A study on the music ecosystem in Alberta noted that 73% of artist income comes from performances and touring (“West Anthem”). Studies out of the US corroborate this finding; the Future of Music found that much artist revenue has to be sustained by aggressive touring (“Artist Revenue Streams”) and The Creative Independent indicated that most musicians in the US are not able to earn a living wage through music-related work, with most income coming from performing/touring at 61% (CitationKöerner and Kladzyk). Touring is not an option that is accessible to everyone. The increasing emphasis on live music within a musician’s workload raises issues for those in Canada, given a vast geographic area and low population. Musicians living and working in the northern territories have an especially difficult time touring, facing exceptionally long distances and expensive travel options. Although streaming services help reach audiences beyond borders, it forces musicians to rely on live shows and touring to generate an income, as opposed to selling albums (CitationWeaver). Some artists noted the increasing importance of festivals and showcases, in which one can spend a few days in one area and perform and network with the hopes of building a team to help advance their career. Some felt that it is difficult if not pointless to tour across Canada, finding it to be more effective to fly to a different region and visit a number of towns or cities in that particular area.

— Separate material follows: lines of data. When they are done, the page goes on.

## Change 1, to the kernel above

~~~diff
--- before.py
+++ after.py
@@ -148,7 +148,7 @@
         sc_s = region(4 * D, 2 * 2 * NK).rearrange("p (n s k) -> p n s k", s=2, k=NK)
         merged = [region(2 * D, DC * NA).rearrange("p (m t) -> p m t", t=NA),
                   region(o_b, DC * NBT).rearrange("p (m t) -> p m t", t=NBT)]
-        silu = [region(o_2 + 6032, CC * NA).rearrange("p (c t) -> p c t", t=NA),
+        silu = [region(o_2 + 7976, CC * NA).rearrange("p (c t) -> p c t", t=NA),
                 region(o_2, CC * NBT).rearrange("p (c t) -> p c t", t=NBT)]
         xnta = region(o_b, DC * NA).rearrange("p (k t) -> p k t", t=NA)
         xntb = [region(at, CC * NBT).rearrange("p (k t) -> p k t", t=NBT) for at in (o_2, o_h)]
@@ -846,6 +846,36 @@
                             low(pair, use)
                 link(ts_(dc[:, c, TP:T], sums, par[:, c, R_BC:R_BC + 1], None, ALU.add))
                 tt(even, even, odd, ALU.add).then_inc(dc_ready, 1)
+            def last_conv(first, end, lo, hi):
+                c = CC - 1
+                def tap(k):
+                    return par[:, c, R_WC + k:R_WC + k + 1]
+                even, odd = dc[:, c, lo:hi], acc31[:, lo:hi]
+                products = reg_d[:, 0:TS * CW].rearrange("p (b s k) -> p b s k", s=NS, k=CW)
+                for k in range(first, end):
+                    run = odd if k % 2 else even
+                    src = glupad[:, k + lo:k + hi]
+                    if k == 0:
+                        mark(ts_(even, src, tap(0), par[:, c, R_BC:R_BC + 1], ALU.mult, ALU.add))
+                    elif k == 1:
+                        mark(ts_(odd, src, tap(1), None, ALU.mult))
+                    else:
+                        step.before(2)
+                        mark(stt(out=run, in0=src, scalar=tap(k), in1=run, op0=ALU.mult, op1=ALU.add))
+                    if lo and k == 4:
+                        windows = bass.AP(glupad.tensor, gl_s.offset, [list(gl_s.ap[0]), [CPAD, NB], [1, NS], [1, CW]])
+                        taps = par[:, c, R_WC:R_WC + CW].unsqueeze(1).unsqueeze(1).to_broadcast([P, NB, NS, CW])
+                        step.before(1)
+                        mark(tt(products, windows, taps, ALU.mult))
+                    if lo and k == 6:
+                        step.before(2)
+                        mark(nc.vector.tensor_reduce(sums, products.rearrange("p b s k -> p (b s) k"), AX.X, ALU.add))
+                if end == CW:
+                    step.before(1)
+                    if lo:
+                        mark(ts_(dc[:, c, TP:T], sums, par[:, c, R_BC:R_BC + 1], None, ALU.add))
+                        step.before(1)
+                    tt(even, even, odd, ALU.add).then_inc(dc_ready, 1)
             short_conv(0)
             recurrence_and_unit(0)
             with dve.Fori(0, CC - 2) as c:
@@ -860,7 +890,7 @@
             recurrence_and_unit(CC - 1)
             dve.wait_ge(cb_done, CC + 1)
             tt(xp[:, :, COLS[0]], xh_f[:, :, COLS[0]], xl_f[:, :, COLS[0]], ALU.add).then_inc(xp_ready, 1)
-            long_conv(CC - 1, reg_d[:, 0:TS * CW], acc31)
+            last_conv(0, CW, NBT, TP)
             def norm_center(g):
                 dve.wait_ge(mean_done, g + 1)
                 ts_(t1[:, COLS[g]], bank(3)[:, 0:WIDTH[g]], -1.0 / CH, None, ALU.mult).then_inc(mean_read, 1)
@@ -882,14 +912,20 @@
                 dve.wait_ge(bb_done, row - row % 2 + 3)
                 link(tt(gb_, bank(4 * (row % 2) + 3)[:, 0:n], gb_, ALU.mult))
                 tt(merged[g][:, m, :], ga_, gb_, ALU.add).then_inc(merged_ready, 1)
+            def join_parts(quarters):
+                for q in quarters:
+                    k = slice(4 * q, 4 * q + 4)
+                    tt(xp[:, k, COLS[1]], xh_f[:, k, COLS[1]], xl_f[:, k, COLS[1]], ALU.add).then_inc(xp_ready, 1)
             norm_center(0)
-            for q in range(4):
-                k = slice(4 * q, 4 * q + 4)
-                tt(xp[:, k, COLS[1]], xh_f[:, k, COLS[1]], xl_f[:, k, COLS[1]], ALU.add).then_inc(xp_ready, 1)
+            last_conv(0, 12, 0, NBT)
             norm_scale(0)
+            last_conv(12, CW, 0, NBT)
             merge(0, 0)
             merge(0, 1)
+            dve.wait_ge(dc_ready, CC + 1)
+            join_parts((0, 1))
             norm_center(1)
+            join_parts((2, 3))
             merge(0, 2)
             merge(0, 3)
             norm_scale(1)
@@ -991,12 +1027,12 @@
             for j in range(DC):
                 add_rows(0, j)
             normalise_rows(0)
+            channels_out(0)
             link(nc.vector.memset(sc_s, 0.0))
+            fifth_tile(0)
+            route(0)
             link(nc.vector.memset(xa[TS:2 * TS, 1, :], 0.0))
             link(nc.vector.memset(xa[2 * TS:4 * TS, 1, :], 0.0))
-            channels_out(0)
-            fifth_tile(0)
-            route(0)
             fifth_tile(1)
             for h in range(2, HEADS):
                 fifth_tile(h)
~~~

In most cases, artists emphasized the necessity of touring, although the financial return of this endeavor varied across responses. Klippenstein said that for his Edmonton-based bands, it is usually “a 50/50 split between show sales and records and merch sales … almost always strictly vinyl for us.” He added that live shows and merch sales have “been, really, the only thing to sustain us.” Fraser noted that an increase in popularity had meant having to tour and more regularly. Before, she avoided planning tours but instead, “specifically allowed [herself] to be available to Indigenous people who want me to play at their events on their reserves in Nunavut” and did “a lot of workshops and motivational speaking.” Winnipeg-based Samson said that most of his income comes from live revenue but when he plays with a full band he makes “what the band makes and it’s not very much.”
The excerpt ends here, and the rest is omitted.